Mogadishu: A car bomb at local government headquarters in Mogadishu killed five people and wounded five, an official said, in an attack claimed by Somali group Al Shabaab.
Al Shabaab has frequently attacked government targets, hotels and restaurants in the capital since being pushed out by African Union peacekeeping forces in 2011 and rebasing in the country's south.
"We are behind the governor HQ attack," Abdiasis Abu Musab, the group's military operations spokesman, said.
On Saturday, another bomb killed three and wounded five in Mogadishu.
A police spokesman said that in Monday's attack a suicide bomber rammed a car packed with explosives into the entrance of the headquarters.
But mayoral spokesman Abdifatah Omar blamed a car parked at the rear of the heavily fortified compound.
"So far we have confirmed five civilians died and five others were injured," he said.
The blast, which other reports suggested may have been detonated remotely, destroyed part of a guardroom.
"We heard a huge bang and then (saw) huge clouds of smoke over us. We are safe," one female worker inside the compound, who identified herself as Nasra, told Reuters.
Meanwhile, a former media officer for Al Shabaab was publicly executed by a government firing squad on Monday for ordering the death of six journalists, court officials said.

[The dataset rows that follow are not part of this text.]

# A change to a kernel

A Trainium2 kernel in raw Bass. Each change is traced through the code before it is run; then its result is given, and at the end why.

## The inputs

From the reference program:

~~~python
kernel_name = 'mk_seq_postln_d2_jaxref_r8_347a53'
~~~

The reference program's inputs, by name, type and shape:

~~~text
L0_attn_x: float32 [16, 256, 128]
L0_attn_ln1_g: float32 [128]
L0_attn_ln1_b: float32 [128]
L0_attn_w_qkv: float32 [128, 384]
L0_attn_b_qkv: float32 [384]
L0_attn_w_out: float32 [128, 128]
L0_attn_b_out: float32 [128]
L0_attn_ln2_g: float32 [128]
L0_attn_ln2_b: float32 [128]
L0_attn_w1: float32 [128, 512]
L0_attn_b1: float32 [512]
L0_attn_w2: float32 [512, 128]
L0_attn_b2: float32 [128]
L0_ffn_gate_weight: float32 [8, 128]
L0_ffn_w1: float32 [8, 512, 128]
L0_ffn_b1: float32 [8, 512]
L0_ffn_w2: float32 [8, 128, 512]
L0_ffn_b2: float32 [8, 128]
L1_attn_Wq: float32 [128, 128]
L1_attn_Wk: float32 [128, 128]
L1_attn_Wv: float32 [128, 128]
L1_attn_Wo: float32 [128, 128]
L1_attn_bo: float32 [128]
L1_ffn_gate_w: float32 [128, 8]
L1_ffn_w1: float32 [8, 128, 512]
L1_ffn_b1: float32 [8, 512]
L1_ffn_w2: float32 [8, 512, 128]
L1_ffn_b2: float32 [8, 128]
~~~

Hassan Hanafi, who arranged news conferences for the Al Qaeda-linked group when the militants controlled the capital Mogadishu, admitted during his trial to personally killing one journalist in Somalia.

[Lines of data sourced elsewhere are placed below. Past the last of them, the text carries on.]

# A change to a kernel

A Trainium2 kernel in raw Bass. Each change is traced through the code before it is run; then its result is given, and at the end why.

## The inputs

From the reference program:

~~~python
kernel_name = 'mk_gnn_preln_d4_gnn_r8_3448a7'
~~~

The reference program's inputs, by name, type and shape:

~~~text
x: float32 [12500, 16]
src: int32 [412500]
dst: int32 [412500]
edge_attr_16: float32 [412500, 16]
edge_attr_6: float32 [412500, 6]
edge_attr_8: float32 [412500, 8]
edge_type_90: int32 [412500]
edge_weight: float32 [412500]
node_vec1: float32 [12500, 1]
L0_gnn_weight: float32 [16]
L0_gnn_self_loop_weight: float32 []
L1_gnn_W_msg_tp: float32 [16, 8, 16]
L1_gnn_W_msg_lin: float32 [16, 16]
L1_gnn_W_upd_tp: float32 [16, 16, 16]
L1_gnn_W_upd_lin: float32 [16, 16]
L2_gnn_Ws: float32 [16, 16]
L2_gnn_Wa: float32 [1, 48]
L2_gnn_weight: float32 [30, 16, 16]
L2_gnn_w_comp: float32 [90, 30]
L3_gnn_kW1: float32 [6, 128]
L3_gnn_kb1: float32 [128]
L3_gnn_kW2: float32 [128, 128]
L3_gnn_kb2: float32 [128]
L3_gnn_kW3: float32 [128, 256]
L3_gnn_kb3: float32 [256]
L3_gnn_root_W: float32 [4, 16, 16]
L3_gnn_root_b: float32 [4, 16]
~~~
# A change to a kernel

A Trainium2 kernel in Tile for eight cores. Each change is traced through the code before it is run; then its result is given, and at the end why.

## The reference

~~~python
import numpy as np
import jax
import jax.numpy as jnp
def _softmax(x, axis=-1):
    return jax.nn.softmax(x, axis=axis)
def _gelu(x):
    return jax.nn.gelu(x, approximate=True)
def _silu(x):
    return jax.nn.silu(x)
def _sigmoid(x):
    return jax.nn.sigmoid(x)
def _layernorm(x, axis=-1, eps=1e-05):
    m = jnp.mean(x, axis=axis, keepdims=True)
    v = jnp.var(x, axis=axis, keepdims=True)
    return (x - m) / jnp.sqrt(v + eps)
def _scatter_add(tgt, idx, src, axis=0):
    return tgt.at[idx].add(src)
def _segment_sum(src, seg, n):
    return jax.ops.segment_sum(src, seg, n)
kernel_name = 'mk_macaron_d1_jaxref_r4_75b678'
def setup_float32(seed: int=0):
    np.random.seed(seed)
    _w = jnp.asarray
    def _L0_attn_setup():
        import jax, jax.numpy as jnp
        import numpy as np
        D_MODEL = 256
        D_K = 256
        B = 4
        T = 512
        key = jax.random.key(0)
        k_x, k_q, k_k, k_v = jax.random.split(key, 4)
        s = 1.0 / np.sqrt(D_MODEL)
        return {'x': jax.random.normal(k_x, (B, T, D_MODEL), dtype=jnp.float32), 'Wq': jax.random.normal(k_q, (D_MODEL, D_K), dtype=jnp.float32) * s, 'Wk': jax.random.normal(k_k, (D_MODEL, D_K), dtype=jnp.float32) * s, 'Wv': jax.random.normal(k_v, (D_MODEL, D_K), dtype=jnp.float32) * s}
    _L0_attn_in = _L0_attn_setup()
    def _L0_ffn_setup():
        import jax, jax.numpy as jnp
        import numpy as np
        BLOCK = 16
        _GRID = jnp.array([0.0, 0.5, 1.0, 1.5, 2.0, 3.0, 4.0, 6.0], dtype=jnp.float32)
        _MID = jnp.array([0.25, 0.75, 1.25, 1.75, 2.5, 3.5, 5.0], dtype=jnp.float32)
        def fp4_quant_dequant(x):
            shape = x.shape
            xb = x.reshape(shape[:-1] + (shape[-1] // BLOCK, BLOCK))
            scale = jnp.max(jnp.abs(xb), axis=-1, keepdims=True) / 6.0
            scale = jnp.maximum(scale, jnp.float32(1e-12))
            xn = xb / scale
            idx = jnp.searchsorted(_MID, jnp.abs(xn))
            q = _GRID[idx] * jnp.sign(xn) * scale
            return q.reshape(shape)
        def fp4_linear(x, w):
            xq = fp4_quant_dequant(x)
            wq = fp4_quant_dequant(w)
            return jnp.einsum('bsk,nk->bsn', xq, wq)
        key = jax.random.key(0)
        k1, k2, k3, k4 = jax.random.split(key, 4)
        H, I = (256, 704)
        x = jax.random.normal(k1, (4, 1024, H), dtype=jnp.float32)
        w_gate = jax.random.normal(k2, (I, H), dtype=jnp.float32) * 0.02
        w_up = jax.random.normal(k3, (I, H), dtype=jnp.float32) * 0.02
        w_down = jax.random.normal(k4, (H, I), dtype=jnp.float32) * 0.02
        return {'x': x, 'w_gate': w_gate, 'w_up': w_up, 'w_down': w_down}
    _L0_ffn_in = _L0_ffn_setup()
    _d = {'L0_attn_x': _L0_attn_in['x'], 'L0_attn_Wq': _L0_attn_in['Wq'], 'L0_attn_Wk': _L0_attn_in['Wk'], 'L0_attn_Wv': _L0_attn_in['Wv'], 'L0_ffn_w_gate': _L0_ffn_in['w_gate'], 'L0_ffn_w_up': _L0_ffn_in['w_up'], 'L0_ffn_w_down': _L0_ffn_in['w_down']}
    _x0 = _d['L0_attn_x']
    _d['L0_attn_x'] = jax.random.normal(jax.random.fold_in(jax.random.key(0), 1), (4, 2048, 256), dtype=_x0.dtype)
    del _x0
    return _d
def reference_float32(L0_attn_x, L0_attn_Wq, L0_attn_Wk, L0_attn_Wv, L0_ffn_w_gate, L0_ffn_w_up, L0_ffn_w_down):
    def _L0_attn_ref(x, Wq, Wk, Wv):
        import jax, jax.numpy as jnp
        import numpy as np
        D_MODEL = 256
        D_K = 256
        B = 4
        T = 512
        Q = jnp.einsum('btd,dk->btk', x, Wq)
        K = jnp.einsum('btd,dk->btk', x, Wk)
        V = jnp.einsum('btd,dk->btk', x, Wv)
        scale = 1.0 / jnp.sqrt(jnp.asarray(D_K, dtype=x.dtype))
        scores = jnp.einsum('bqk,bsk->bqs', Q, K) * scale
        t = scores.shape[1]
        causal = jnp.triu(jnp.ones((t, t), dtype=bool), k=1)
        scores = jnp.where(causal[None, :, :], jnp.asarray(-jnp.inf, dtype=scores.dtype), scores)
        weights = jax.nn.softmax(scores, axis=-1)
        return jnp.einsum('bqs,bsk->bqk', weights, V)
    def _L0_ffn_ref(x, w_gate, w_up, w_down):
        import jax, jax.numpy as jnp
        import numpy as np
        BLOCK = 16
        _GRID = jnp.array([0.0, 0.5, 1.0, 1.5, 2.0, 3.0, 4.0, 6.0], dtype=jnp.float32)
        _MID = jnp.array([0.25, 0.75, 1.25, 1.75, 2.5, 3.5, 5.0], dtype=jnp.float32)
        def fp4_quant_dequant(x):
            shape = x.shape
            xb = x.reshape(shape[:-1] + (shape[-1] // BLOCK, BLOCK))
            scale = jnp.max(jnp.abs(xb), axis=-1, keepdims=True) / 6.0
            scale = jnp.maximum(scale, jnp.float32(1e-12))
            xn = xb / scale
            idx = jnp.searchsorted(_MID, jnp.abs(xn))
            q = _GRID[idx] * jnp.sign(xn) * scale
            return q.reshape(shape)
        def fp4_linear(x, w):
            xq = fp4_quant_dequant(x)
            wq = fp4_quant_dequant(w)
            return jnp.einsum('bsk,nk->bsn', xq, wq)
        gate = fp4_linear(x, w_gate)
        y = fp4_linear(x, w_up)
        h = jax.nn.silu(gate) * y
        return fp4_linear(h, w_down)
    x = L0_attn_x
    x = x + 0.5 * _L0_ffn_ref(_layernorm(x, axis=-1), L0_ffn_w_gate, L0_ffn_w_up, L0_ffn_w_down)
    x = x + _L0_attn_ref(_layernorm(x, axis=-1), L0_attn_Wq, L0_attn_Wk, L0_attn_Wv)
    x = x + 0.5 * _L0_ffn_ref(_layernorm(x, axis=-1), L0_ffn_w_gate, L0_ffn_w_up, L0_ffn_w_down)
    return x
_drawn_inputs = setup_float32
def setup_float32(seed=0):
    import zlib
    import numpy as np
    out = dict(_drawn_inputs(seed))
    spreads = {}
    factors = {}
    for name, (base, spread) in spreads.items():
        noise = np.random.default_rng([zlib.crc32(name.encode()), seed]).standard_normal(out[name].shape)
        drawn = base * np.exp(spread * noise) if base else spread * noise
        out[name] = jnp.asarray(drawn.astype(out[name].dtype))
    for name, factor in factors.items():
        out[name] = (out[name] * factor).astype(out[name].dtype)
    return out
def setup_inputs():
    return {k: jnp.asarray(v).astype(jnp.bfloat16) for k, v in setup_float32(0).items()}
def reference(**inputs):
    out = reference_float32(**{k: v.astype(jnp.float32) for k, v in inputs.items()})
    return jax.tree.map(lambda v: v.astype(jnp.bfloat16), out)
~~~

"Today, the court fulfils the execution of Hassan Hanafi who had killed journalists," Abdullahi Hassan, deputy judge of the court, told reporters at the scene on Monday.

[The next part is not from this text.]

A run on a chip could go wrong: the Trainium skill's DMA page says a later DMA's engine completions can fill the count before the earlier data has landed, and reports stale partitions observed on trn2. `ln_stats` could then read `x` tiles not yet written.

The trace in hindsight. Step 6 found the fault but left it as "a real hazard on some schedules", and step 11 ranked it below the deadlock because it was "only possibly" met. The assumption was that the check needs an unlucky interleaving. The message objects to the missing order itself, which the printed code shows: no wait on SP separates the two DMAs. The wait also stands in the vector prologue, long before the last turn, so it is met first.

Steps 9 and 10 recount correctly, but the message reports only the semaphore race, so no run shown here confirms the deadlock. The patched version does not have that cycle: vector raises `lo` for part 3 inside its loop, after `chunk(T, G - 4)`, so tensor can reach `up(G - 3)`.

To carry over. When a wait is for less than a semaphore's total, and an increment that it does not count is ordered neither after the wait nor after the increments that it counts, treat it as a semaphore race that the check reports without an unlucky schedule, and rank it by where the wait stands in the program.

A masked Hanafi was tied to a pole before government forces opened fire at an execution field at a police training camp, according to witnesses.
Since 1992 a total of 59 journalists have been killed in Somalia, according to industry body, the Committee to Protect Journalists.
Hanafi, 30, admitted joining Al Shabaab in 2008 when he worked as a journalist for a local broadcaster. He was arrested in neighbouring Kenya last year and returned to Somalia for trial.
A few days ago, a military court executed two men accused of killing a female reporter employed by the state radio, court officials said.